What is expected = Please copy every line of the data in which the string "speed" appears.

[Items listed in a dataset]
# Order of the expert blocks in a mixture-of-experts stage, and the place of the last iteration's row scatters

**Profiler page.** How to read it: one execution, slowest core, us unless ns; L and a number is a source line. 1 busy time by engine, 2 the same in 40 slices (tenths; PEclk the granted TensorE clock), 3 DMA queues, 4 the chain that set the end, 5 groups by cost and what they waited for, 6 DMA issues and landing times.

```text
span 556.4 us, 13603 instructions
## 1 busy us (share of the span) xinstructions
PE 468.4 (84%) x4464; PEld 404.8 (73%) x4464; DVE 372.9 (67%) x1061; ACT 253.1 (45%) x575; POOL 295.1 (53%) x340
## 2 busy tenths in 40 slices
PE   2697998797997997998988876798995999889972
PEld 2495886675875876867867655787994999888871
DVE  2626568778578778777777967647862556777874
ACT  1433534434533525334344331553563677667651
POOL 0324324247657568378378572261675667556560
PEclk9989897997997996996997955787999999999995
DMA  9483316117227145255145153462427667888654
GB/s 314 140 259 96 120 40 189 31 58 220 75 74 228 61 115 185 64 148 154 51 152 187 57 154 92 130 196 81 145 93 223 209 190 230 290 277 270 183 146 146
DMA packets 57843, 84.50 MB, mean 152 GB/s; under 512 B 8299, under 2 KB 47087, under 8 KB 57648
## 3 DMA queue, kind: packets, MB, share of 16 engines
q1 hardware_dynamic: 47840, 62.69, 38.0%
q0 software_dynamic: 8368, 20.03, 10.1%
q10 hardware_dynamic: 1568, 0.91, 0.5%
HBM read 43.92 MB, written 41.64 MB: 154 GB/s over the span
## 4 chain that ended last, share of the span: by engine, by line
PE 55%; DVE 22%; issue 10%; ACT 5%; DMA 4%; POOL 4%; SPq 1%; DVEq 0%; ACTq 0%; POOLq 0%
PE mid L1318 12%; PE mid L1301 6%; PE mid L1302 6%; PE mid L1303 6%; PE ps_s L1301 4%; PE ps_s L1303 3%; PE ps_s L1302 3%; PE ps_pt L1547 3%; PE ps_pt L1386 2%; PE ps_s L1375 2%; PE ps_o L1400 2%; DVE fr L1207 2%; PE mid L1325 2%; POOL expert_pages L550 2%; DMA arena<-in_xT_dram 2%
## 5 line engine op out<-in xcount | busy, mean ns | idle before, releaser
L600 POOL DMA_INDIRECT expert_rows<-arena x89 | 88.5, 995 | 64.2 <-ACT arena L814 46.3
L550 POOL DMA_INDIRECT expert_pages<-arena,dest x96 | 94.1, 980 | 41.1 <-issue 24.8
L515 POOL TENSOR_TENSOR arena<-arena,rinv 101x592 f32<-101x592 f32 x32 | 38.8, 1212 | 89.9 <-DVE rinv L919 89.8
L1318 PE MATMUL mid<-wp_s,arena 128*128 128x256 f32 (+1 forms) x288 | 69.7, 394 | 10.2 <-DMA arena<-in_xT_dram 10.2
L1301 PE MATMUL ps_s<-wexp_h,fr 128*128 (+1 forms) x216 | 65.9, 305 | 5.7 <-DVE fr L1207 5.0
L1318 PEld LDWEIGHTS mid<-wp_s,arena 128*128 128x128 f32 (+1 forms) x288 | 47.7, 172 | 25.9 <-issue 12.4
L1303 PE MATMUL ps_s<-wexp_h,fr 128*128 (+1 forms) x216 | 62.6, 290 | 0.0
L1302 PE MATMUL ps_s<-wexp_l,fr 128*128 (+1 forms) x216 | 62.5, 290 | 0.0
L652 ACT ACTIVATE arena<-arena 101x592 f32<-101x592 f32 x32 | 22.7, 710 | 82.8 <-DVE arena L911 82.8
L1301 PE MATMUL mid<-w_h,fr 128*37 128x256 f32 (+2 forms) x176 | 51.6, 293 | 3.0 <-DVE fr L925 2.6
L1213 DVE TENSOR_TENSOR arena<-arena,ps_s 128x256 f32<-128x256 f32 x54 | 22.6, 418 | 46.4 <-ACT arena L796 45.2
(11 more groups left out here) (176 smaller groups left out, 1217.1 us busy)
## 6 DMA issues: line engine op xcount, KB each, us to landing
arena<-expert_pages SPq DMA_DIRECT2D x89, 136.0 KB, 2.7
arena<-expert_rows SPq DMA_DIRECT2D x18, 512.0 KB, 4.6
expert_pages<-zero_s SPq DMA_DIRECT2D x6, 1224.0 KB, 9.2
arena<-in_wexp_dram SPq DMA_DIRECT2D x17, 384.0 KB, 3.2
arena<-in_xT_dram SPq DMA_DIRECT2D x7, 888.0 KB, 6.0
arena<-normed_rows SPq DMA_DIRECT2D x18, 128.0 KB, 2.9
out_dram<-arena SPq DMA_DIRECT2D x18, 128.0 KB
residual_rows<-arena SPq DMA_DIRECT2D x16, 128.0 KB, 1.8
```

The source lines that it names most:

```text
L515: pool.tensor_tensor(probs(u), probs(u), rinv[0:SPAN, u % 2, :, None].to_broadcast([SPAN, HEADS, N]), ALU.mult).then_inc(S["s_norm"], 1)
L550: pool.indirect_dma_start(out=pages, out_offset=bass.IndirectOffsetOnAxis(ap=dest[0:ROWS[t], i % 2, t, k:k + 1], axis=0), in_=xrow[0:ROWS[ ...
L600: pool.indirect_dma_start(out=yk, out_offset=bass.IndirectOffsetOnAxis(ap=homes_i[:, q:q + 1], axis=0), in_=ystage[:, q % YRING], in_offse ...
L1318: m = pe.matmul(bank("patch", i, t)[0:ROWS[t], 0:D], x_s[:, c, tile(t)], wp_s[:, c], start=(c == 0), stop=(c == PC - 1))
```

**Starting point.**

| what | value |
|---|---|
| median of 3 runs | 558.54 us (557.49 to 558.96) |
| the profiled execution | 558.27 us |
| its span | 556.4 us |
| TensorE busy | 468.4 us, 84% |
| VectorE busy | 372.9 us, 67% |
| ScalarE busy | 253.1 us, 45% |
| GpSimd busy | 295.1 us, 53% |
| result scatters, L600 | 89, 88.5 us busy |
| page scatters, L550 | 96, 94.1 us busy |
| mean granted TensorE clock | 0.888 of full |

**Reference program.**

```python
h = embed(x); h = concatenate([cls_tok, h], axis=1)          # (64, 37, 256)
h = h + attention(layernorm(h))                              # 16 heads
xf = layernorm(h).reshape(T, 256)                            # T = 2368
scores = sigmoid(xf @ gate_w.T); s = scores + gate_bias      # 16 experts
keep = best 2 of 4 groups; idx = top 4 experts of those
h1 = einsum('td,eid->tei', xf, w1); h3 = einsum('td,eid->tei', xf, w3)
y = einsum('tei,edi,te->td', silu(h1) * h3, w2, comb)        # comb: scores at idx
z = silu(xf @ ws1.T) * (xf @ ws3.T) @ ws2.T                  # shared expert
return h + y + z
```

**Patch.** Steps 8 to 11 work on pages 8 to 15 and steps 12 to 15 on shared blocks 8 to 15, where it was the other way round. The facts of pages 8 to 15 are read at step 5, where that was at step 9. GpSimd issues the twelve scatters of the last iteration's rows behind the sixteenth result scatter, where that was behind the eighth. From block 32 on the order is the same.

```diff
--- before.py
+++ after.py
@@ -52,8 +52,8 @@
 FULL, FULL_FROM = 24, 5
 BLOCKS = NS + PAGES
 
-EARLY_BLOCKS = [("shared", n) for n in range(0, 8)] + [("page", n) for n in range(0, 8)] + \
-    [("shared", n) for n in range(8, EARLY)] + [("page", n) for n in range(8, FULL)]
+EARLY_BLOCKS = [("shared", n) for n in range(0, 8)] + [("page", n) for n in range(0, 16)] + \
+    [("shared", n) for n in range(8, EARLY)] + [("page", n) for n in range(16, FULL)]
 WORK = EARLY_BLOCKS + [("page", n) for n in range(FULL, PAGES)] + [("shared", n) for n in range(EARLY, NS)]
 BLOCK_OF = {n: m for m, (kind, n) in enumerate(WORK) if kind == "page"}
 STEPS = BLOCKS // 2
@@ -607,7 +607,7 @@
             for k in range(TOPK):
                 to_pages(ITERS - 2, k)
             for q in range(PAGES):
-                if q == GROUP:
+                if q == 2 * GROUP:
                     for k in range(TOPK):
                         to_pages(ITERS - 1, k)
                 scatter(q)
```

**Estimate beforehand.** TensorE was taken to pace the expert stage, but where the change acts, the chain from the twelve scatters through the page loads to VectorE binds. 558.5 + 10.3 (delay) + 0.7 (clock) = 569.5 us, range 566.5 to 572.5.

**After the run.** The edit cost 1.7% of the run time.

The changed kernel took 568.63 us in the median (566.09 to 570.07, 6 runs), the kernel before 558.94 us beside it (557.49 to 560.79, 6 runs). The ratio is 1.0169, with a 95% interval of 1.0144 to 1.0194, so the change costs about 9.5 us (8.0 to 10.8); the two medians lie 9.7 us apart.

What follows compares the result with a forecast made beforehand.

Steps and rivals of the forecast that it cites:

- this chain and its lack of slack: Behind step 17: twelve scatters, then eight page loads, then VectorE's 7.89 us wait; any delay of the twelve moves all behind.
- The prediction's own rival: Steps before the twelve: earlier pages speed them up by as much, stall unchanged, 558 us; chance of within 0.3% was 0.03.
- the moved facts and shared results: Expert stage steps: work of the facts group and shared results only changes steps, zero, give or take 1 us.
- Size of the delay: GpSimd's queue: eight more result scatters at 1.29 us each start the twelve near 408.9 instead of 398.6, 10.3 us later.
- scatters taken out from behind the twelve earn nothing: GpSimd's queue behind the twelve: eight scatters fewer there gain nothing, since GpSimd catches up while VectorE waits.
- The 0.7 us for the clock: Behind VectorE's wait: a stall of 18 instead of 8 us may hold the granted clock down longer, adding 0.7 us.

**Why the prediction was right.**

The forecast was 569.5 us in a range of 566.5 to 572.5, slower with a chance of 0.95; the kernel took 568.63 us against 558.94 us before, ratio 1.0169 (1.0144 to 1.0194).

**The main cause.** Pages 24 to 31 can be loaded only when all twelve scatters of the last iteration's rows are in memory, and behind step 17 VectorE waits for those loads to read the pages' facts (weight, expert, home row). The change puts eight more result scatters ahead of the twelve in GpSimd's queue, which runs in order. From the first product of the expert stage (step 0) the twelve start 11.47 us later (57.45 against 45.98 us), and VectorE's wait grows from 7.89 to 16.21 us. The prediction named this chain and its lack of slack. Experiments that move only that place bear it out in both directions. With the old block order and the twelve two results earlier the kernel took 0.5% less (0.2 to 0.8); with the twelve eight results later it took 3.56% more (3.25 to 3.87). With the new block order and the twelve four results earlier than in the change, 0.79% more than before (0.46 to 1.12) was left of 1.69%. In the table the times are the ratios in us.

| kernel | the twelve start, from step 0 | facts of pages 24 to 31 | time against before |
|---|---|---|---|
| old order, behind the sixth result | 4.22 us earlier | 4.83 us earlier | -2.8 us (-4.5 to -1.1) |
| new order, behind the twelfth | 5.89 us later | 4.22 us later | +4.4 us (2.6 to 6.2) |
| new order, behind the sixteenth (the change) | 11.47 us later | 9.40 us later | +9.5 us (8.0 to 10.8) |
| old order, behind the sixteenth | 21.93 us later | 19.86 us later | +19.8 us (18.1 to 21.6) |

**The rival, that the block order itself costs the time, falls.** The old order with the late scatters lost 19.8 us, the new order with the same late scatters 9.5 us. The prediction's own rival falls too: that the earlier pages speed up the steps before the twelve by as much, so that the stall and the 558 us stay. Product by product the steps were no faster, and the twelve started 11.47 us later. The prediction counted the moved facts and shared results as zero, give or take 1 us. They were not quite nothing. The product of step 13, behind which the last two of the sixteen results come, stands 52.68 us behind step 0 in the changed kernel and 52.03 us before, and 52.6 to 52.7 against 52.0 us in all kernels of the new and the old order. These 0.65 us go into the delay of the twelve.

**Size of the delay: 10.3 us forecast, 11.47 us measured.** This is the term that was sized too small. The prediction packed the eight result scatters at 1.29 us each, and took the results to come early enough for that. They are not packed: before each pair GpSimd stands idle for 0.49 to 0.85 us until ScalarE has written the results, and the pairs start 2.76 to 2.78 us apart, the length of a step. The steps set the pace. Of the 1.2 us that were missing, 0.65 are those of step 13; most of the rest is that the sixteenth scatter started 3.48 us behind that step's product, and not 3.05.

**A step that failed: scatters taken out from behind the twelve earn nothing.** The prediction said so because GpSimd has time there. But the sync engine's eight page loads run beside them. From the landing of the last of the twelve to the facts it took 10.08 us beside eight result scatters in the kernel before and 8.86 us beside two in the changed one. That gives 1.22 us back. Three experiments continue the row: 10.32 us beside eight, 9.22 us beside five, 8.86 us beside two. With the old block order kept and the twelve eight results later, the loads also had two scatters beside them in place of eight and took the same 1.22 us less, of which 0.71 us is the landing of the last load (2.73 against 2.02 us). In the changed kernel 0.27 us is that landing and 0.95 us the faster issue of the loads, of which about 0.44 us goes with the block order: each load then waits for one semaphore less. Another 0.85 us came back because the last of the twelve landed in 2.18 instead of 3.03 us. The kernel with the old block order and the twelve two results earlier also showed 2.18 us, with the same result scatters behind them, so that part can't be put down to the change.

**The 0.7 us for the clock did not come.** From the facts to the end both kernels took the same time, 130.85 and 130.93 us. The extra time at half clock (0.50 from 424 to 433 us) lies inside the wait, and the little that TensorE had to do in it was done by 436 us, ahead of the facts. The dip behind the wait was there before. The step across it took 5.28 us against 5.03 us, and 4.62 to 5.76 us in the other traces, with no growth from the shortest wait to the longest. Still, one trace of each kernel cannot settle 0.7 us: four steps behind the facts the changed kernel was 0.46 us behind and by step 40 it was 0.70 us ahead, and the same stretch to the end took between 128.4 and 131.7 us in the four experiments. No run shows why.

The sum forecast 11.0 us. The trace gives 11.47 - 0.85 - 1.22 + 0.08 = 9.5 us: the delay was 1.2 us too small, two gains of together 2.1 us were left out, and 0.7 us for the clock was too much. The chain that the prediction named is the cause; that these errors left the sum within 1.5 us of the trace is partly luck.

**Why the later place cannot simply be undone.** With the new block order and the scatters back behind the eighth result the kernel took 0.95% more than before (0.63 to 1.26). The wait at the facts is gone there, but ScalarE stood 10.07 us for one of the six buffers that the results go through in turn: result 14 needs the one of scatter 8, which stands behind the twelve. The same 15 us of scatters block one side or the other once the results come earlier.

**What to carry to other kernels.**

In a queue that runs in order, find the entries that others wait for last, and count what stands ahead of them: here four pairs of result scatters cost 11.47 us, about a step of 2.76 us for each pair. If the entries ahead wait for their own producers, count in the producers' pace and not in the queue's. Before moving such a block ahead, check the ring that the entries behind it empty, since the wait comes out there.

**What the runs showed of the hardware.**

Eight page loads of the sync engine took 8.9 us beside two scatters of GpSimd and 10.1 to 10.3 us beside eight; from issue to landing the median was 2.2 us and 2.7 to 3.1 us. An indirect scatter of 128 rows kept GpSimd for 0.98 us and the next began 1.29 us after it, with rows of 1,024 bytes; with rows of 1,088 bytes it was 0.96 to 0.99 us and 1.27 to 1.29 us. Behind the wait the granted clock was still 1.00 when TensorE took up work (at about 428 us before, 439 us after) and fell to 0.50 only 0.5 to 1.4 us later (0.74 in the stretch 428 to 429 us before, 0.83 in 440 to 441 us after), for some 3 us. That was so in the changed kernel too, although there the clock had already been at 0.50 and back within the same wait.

Solution =
- The prediction's own rival: Steps before the twelve: earlier pages speed them up by as much, stall unchanged, 558 us; chance of within 0.3% was 0.03.
**The rival, that the block order itself costs the time, falls.** The old order with the late scatters lost 19.8 us, the new order with the same late scatters 9.5 us. The prediction's own rival falls too: that the earlier pages speed up the steps before the twelve by as much, so that the stall and the 558 us stay. Product by product the steps were no faster, and the twelve started 11.47 us later. The prediction counted the moved facts and shared results as zero, give or take 1 us. They were not quite nothing. The product of step 13, behind which the last two of the sixteen results come, stands 52.68 us behind step 0 in the changed kernel and 52.03 us before, and 52.6 to 52.7 against 52.0 us in all kernels of the new and the old order. These 0.65 us go into the delay of the twelve.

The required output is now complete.